Crevice corrosion generally occurs due to differential electrolyte chemistry inside and outside the crevice: a single metal part undergoing corrosion is submerged in two different environments. This situation is somewhat reminiscent of galvanic corrosion:
- galvanic corrosion
- two connected metals + single environment
- crevice corrosion
- one metal part + two connected environments
The mechanism of crevice corrosion can be (but not always is) similar to that of pitting corrosion. However, there are sufficient differences to warrant a separate treatment. For example, in crevice corrosion, one has to consider the geometry of the crevice and the nature of the concentration process leading to the development of the differential local chemistry. The extreme and often unexpected local chemistry conditions inside the crevice need to be considered. Galvanic effects can play a role in crevice degradation.

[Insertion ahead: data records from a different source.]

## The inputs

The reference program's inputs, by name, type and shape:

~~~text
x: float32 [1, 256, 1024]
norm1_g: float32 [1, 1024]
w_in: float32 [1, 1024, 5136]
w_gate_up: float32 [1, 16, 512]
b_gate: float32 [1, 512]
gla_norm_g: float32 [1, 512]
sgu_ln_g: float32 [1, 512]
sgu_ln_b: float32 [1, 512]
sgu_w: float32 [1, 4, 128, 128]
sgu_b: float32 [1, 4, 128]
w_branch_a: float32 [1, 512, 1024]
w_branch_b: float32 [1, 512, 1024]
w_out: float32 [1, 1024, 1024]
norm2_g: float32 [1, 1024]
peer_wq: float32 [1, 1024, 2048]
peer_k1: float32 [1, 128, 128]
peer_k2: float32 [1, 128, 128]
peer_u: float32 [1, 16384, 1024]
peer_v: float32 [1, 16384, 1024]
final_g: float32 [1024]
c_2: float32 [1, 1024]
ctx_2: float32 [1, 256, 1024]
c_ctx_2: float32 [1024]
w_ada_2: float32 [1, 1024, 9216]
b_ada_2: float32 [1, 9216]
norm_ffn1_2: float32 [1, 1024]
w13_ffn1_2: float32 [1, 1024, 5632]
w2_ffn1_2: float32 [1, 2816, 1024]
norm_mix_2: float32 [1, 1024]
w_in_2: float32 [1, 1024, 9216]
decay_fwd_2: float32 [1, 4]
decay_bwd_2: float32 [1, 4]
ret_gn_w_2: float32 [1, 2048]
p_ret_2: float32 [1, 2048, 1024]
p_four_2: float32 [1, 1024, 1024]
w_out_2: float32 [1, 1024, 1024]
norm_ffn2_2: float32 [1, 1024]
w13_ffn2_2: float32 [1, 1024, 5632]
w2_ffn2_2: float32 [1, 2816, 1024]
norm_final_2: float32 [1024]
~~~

Filiform corrosion is a type of crevice corrosion that may occur on an aluminium surface underneath an organic coating.
[edit] Stress corrosion cracking
A common form of crevice failure occurs due to stress corrosion cracking, where a crack or cracks develop from the base of the crevice where the stress concentration is greatest. This was the root cause of the fall of the Silver Bridge in 1967 in West Virginia, where a single critical crack only about 3 mm long suddenly grew and fractured a tie bar joint. The rest of the bridge fell in less than a minute. The eyebars in the Silver Bridge were not redundant, as links were composed of only two bars each, of high strength steel (more than twice as strong as common mild steel), rather than a thick stack of thinner bars of modest material strength "combed" together as is usual for redundancy. With only two bars, the failure of one could impose excessive loading on the second, causing total failure—unlikely if more bars are used. While a low-redundancy chain can be engineered to the design requirements, the safety is completely dependent upon correct, high quality manufacturing and assembly.
[edit] Significance
The susceptibility to crevice corrosion varies widely from one material-environment system to another. In general, crevice corrosion is of greatest concern for materials which are normally passive metals, like stainless steel or aluminum. Crevice corrosion tends to be of greatest significance to components built of highly corrosion-resistant superalloys and operating with the purest-available water chemistry. For example, steam generators in nuclear power plants degrade largely by crevice corrosion.
Crevice corrosion is extremely dangerous because it is localized and can lead to component failure while the overall material loss is minimal. The initiation and progress of crevice corrosion can be difficult to detect.